- Written by: Michael Heaton
- Directed by: Gary Yates
- Starring: Teri Polo Paul Essiembre Ty Wood
- Theme music composer: Shawn Pierce
- Country of origin: United States
- Original language: English

Production
- Producer: Patricia Heaton
- Cinematography: Michael Marshal
- Editor: Brad Caslor
- Running time: 90 minutes
- Production companies: Julijette Xmas Heart Films

Original release
- Network: Hallmark Channel
- Release: December 2, 2012

= The Christmas Heart =

The Christmas Heart is a 2012 Hallmark Channel Christmas film directed by Gary Yates. The film was first released on the Hallmark Channel on December 2, 2012 and stars Teri Polo, Paul Essiembre, and Ty Wood. The film's premise follows a group of neighbors that come together to help provide emotional support for a teenage boy that needs a heart transplant.

==Plot==
The neighbors along Arthur Avenue in Cleveland have a forty-year tradition of lining their quaint street with Christmas luminaria, but one year the tradition is placed on hold out of respect for the Normans (Ann and Mike), whose son Matt is seriously ill and in need of a heart transplant. The situation causes their younger son, Tommy, to emotionally withdraw.

In Detroit, a man expecting his first child suddenly dies. His heart is found to be a match for Matt, but a lack of transportation threatens to keep it from getting to Cleveland. Finally, a small plane is found (a two-seater which must now carry three people: the pilot, a nurse carrying the heart, and a surgeon dressed as Santa), but is unable to land due to a blizzard arriving in Cleveland. Meanwhile, the donor's girlfriend goes into labor back in Detroit.

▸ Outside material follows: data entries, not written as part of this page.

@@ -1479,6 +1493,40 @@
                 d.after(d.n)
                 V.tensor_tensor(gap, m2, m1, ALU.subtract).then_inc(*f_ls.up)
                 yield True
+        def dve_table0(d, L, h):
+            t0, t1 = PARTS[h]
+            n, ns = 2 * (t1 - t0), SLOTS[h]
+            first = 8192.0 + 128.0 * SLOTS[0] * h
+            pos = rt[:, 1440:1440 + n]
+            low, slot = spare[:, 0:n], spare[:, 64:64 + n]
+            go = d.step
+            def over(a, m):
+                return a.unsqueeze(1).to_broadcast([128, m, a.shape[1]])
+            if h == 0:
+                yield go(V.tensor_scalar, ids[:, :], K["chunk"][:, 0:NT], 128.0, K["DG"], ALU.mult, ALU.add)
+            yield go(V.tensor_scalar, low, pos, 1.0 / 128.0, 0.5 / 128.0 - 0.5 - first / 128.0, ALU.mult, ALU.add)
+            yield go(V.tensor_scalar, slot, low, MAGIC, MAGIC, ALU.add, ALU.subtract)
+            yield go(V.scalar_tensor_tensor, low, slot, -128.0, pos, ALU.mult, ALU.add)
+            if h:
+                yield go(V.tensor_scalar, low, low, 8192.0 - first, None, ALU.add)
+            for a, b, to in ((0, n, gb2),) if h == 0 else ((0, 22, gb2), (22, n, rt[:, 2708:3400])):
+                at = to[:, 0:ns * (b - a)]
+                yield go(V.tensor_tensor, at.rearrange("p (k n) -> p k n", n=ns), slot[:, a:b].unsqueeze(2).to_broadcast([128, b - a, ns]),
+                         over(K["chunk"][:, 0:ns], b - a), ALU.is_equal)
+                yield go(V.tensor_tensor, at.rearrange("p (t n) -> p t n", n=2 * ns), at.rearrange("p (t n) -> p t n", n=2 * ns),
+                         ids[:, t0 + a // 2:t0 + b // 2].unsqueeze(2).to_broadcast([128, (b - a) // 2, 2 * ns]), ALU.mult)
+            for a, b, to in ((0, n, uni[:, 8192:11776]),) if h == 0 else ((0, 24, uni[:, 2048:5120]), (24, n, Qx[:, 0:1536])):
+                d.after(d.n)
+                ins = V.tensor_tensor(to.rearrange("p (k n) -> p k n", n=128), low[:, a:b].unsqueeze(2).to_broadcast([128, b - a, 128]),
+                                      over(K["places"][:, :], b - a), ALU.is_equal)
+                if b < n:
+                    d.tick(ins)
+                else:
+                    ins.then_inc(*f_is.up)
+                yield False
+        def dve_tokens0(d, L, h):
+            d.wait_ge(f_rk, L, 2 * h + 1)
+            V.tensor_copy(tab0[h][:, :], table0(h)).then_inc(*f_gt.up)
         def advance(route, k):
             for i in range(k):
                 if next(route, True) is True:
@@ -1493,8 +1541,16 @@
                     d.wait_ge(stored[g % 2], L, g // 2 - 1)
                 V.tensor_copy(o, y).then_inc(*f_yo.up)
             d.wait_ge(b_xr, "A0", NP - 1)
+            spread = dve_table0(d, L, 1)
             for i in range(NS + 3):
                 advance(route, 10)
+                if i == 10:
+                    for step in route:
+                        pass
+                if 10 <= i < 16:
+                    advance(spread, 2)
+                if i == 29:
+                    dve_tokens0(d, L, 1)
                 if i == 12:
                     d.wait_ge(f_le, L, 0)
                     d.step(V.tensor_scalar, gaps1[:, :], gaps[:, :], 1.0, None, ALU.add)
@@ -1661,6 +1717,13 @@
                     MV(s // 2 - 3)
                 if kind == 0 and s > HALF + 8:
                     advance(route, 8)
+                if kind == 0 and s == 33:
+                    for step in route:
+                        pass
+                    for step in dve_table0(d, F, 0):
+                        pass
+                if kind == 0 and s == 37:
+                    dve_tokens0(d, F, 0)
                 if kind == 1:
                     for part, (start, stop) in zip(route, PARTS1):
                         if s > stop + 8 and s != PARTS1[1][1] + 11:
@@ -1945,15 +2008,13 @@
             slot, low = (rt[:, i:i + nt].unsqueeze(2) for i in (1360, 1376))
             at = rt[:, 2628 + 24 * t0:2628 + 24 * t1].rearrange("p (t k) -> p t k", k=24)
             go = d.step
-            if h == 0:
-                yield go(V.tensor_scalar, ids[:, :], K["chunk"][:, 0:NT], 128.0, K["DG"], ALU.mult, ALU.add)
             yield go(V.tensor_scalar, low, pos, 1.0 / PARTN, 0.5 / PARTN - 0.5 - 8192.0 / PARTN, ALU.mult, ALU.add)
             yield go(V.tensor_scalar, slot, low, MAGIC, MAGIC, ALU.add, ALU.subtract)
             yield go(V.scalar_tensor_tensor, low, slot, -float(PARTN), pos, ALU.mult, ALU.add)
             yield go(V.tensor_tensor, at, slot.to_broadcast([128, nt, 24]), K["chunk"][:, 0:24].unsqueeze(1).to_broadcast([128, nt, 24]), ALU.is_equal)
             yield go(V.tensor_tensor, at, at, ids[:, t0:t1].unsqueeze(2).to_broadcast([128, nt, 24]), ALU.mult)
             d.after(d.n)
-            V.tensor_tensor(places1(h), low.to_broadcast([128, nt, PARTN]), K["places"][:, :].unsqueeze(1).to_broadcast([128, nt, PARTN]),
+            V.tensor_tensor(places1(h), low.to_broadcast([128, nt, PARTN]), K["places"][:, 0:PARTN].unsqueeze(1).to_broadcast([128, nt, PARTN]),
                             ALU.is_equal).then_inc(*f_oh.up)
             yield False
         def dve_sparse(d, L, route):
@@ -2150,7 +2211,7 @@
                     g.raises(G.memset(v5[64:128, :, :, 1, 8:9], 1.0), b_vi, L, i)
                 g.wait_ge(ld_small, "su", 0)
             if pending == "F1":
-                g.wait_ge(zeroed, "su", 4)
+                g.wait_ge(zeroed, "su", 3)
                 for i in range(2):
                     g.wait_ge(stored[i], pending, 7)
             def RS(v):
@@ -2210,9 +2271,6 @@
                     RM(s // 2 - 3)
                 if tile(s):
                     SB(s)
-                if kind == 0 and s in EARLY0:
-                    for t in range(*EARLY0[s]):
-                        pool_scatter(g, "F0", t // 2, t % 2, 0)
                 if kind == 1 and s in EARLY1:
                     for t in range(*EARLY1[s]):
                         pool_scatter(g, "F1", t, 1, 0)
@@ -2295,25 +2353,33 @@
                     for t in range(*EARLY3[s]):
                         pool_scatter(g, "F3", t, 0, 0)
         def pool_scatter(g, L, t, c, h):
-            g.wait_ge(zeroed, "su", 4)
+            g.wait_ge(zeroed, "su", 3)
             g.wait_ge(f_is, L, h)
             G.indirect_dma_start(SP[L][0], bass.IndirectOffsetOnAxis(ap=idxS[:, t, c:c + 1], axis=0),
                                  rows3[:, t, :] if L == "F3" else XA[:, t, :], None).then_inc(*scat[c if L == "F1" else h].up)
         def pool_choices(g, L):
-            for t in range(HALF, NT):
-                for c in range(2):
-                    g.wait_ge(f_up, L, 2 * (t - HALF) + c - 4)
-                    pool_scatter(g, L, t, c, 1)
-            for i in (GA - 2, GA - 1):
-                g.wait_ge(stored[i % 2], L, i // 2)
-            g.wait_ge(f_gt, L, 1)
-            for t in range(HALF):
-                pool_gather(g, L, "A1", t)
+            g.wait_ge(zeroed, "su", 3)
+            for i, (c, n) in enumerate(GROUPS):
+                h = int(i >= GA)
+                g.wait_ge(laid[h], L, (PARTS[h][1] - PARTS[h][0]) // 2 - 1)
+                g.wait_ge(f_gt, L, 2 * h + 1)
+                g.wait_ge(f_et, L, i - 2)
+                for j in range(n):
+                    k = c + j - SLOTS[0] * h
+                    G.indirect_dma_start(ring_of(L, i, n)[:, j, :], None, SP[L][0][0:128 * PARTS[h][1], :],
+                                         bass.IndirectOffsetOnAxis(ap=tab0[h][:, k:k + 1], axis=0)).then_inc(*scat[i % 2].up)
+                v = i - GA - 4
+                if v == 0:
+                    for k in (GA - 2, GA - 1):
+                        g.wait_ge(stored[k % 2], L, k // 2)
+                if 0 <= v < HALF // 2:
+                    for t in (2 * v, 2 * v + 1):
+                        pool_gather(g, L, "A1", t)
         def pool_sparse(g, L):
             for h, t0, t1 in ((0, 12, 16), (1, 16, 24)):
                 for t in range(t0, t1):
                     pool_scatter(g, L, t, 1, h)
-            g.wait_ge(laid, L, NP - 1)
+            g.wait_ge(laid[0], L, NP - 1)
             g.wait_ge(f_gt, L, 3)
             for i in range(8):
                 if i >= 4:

Tommy refuses to believe that Matt is going to die, and decides he's going to light the luminaria (with the help of Bob, a neighbor known along the street as somewhat pessimistic). Between them all the luminaria are lit, which provides a surprise – the small plane sees the lit street and manages to land the plane on it (at that same time the donor's girlfriend gives birth), eventually getting the heart to the Cleveland Clinic and transplanted into Matt.

==Cast==
- Teri Polo as Ann Norman
- Paul Essiembre	as Mike Norman
- Ty Wood as Matt Norman
- Cruise Brown as Tommy Norman
- Tess Harper as Elizabeth
- John B. Lowe as Don Foy
- Susan Kelso as Yvonne
- Samantha Kendrick as Karen
- Blake Taylor as Bob
- Cherissa Richards as Dr. Shirazi
- Adam Hurtig as Jimmy Mars
- Arden Alfonso as Nicky
- Stephen Eric McIntyre as John
- Mike Bell as Ray
- Jess Mal Gibbons as Miller (as Jess Gibbons)
- Paul Magel as Dr. Brady
- Aisha Alfa as Nurse Detroit
- Adriana O'Neil as Nurse Cleveland

==Production==
Heaton first began working on a treatment for The Christmas Heart around 2000 and pitched it to a Hollywood executive, but a film deal was never confirmed. His sister Patricia Heaton remembered the script Heaton had written and sent a copy of his treatment to Hallmark, who purchased the treatment and the script. Filming for The Christmas Heart took place in Winnipeg, Manitoba during March 2012. Due to the unseasonably warm weather in Winnipeg, the film crew had to make snow to make it look "like winter", but was also able to find "a snow bank in the parking lot of a church".

==Reception==
Critical reception was mixed to positive, and the Christian Film Database stated that they found the film "very touching". A reviewer for The Philadelphia Inquirer remarked that the film "[followed the] made-for-TV Christmas formula" and that it "would work better if we were a little more invested in young Matt and his survival", but that the ending was satisfying. The Akron Beacon Journal also commented that the film held "no surprises" but that "if you are willing to surrender to its unabashed sentimentality, you may find reason for a sniffle or two, and maybe a reason to smile at the end".